For sure, there are parts of the economy that can escape these issues. Those companies with modest debt and growing revenues can continue to thrive. We see a lot of these in the technology sector but many others exist in the consumer, health care, and business services worlds. In 2023, with stocks overall up 10-15%, there are many that are up over 50% and many that are down year-to-date. For many companies comparisons to last year are complicated from the aftermath of the pandemic. We are less isolated this year spending on experiences rather than fortifying the home office. Thus, hotels are doing great while PC manufacturers have been suffering. But there are signs that PC demand is bottoming. Those computers bought in 2020 may need to be upgraded soon. That vacation of a lifetime taken this year may not be repeated next year. The one constant is change.

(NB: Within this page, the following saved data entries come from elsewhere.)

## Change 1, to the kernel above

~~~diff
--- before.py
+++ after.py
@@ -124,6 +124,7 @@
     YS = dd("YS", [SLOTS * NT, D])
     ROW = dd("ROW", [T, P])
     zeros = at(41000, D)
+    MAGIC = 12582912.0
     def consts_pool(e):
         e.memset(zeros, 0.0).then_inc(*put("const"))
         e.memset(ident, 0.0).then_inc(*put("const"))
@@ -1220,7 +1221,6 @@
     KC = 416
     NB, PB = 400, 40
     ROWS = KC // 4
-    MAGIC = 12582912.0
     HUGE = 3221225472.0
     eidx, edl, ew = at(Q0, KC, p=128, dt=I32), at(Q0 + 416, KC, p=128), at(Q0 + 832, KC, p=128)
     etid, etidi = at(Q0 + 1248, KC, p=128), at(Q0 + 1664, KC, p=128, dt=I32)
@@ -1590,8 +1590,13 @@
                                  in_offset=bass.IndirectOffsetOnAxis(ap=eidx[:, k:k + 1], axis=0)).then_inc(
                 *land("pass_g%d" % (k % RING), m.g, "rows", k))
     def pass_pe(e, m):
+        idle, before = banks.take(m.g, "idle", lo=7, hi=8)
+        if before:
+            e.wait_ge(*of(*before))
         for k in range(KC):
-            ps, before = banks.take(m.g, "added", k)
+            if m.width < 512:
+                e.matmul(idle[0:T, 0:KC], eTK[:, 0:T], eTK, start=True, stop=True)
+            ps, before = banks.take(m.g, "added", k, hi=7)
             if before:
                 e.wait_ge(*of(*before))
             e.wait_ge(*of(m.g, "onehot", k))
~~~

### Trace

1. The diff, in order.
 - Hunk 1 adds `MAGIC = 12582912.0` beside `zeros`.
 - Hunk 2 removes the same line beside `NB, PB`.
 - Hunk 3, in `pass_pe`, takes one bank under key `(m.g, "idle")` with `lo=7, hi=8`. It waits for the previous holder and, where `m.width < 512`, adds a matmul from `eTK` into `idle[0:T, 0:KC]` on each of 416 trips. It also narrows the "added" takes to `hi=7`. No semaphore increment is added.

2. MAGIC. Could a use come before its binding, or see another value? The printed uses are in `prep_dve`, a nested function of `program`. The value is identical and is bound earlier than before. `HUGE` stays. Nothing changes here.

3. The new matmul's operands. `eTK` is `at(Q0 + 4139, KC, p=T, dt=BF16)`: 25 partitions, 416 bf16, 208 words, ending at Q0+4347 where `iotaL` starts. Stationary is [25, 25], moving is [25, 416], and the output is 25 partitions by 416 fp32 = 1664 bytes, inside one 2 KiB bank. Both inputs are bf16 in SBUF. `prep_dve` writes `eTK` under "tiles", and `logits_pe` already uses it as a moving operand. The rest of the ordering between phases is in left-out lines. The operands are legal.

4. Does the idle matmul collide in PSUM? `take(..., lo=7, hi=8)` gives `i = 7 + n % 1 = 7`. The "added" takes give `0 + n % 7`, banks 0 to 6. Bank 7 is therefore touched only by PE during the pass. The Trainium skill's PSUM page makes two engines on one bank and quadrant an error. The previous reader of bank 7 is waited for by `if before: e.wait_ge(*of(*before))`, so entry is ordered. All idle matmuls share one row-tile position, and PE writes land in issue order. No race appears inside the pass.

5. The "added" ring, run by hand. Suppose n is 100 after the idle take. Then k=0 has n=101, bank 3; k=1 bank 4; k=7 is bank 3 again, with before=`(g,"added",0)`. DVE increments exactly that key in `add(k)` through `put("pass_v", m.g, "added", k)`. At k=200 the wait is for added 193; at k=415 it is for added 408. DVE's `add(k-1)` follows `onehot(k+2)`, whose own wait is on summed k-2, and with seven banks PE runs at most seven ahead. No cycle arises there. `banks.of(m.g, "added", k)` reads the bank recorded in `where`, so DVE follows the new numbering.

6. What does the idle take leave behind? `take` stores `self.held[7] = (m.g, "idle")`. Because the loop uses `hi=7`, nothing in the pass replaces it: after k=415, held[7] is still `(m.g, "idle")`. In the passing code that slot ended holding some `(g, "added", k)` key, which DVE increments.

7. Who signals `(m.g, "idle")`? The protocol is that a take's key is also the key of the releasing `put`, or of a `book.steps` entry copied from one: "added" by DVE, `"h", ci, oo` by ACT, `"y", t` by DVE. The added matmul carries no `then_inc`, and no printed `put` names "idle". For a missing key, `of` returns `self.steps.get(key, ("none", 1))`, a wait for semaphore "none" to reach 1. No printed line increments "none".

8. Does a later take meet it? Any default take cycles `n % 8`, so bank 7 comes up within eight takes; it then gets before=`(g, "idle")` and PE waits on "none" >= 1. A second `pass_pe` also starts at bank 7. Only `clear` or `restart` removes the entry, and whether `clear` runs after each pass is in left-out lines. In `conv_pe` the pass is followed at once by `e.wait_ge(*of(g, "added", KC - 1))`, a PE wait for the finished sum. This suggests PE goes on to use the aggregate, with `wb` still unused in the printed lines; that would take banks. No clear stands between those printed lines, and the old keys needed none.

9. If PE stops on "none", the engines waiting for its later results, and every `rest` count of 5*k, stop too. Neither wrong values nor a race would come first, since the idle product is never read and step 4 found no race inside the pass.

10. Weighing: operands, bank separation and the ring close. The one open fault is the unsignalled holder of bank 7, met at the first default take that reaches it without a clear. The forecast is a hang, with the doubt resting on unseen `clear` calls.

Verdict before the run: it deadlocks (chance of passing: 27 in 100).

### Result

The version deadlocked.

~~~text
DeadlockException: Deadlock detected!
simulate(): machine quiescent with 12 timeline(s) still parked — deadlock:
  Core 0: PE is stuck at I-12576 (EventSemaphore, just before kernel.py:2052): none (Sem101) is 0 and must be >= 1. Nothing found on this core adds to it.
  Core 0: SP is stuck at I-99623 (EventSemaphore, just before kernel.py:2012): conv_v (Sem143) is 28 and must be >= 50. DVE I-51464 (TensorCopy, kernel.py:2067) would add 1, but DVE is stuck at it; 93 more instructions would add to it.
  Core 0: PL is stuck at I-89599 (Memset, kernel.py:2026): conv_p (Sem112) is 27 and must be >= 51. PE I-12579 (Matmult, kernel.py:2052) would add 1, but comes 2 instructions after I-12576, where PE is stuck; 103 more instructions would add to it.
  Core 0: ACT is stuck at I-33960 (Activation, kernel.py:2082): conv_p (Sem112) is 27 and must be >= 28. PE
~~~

As noted earlier, the recent decline in bond yields has helped to lift stocks. The fundamentals within the economy are slowly deteriorating, but 5% moves in the bond market will be a much more important near-term factor than slow economic changes. In addition, as we enter the last third of the year, tax selling will become consequential. Those with big gains may defer realizing them until next year or later, while those with unrealized losses will want to take them to lower taxes. That’s why, at least until well after Thanksgiving, 2023 stock market losers face a tough time.
Without a lot of data amid a slowly deteriorating economy, September is a month to be careful. Make a list of stocks you want to buy, select your entry points, and hope you can catch a bargain or two before the end of the month.
Today, Gloria Estefan is 66. Dr. Phil turns 73 while the last remaining BeeGee, Barry Gibb turns 77.